時の為政者や権力者たちは、宗教の観念や市思想を自らの権威の正当化や拡張のために利用しようとしてきました。それはそれで批判的な歴史的検証が必要でしょうが、私は、錦繡にあいだに定着した信仰や宗教観はそれ自体で尊重すべきものだと考えます。
日本古来の神仏習合の慣習や思想がそのまま具体的な形として現存しているこの神社の境内に立つと、神棚と仏壇をともに拝み、クリスマスを楽しむ日本の文化のファジーさは、それ自体、大切な生活態度、宗教観ではないかと思うのです。
▲主拝殿の奥の本殿:3つ並んでいる
この神社は、明治時代の乱暴な政治=宗教運動による破壊を免れたのですが、そもそも仏教との結びつきのなかで生まれた若一権現を祀る社である限り、神社のアイデンティティを保つためには、それしかなかったのでしょう。この一帯の民衆の生活や信仰からすれば、神仏の分離や廃仏棄釈という排他的・一元論的な発想そのものが、この境内神域に入り込む余地がなかったのでしょう。
伝統的なスタイルを守って激動の荒波を乗り切ったこの一帯の人びとの賢明さと努力に深い敬意をしたいと思います。
とはいえ、社号は若一王子権現から若一地王子神社へと改称され、明治政府の神道思想による神社の序列に組み入れられてしまったようです。
ですが、ここでは主祭神だけでなく、八百万の神々と観音菩薩が並存する独特の調和がもたらされています。
拝殿の奥のヒノキやサワラの樹林のなかには、境内社の木製の社殿や石造りの小さな祠が数えきれないほど並び、あるいは点在しています。

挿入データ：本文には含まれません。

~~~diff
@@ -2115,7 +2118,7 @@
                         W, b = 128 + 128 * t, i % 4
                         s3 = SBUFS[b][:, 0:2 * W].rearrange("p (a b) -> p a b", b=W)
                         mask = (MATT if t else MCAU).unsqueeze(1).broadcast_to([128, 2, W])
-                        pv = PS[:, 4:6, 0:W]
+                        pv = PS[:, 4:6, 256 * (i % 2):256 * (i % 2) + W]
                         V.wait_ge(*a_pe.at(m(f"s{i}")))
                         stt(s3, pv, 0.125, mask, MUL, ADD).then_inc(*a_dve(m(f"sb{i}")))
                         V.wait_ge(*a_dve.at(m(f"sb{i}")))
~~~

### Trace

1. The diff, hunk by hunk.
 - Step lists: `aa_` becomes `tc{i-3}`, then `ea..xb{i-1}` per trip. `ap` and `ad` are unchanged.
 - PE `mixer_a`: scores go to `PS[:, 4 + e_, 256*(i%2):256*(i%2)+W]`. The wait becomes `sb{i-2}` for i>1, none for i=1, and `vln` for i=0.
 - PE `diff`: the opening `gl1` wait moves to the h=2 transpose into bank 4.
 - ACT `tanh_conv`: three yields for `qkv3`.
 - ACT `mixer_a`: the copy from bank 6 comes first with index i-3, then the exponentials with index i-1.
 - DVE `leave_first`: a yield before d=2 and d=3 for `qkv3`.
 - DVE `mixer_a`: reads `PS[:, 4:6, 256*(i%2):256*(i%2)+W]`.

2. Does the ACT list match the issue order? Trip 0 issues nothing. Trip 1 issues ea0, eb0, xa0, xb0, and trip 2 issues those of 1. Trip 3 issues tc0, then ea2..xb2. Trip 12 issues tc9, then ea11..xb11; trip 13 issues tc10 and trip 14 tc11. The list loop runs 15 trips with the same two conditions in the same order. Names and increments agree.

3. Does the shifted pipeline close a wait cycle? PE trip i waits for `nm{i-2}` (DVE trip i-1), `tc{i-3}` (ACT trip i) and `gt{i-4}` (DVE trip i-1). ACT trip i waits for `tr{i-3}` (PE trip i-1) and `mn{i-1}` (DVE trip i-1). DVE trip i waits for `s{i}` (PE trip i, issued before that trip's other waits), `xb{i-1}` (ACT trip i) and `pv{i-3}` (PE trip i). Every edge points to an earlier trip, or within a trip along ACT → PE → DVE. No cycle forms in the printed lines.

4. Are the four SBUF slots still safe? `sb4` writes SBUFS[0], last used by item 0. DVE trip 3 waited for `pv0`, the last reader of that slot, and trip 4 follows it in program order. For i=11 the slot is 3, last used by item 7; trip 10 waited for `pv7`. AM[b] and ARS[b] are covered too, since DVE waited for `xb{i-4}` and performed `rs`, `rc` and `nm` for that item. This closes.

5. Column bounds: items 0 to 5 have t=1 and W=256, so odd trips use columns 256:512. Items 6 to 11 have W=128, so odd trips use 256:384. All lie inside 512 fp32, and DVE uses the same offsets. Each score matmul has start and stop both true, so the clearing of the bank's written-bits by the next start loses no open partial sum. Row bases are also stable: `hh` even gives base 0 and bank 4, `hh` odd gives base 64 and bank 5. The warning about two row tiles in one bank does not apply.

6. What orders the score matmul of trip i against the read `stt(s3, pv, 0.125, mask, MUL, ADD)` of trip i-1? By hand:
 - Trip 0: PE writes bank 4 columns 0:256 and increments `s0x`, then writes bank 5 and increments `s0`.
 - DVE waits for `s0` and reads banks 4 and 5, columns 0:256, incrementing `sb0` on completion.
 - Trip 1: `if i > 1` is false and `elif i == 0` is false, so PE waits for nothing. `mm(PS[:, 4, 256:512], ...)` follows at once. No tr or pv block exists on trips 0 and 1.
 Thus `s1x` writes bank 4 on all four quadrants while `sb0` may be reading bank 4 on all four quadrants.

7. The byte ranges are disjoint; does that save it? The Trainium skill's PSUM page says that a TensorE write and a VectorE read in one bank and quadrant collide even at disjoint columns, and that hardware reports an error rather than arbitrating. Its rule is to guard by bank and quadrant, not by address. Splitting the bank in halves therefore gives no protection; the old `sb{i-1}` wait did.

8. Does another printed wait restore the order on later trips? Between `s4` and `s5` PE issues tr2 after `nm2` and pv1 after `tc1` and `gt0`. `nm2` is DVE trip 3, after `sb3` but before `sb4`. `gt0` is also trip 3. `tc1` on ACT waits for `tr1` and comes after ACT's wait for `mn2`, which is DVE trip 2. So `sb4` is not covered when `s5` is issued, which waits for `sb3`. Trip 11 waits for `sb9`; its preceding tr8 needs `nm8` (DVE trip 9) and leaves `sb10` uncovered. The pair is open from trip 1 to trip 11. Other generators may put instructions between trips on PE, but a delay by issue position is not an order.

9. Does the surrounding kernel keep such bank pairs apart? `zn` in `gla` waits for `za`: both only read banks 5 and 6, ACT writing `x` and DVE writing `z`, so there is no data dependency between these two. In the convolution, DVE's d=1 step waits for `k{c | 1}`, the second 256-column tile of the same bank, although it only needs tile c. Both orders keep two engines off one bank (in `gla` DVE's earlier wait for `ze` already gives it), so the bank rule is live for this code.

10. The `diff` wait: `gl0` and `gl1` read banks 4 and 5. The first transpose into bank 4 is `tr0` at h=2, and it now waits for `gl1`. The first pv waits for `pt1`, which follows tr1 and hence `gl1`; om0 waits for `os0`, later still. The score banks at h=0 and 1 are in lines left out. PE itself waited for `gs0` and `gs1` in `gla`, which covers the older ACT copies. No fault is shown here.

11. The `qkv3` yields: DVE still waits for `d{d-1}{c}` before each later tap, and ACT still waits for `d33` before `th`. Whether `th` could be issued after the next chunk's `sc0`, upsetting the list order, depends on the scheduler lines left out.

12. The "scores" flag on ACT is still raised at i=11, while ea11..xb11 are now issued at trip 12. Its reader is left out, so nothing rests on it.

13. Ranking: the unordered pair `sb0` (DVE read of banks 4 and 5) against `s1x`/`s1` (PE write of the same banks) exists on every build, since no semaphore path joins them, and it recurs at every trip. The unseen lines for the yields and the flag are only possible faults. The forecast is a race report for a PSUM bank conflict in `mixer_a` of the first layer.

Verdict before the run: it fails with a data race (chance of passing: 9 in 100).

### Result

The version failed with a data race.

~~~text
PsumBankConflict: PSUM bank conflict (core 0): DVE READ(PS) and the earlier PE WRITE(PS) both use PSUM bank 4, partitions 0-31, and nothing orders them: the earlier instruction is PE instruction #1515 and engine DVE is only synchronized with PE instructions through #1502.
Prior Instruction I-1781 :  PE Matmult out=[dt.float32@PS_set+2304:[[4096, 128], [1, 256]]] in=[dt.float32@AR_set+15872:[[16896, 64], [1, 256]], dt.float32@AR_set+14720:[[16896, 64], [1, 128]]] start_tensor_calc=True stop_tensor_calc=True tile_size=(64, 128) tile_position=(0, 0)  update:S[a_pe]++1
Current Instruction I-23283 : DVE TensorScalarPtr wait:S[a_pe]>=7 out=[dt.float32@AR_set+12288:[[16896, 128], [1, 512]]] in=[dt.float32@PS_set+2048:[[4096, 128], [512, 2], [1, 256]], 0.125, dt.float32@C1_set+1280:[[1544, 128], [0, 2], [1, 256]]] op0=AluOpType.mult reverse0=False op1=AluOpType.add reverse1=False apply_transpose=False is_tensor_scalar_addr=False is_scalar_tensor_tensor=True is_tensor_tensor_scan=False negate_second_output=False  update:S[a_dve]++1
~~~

自然環境と社会のあらゆるものに神や仏が宿ると見る汎神論の世界が、この一帯の聖域には広がっています。
▲江戸時代に再建された信州で最も重厚な三重塔
◆樹木の生命力を感じる境内◆
▲古い切り株跡に育った杉
この神社では神域にふさわしく、ヒノキやサワラ、杉などの樹木が長年、大切に守られ育てられてきたことは明らかです。樹高が20メートルを超す老大樹はもとより、樹齢30前後の若い木々も目立ちます。
境内北側(拝殿の裏手)には、ヒノキやサワラの広い樹林があります。そして、背の高い針葉樹が境内全体を取り囲んでいます。遠くからでも鬱蒼たる森が見え、この神社の存在を知ることができます。
境内のあちこちに樹齢300年は超えたであろうような大木の切り株跡が残されています。1000年以上にわたって人びとが境内の樹木を大切に守り育ててきたのです。
上の写真は、直径1.8メートルほどの切り株跡に育った若い杉の根元を写したものです。樹木は代を継いで神域を守っていくのですねえ。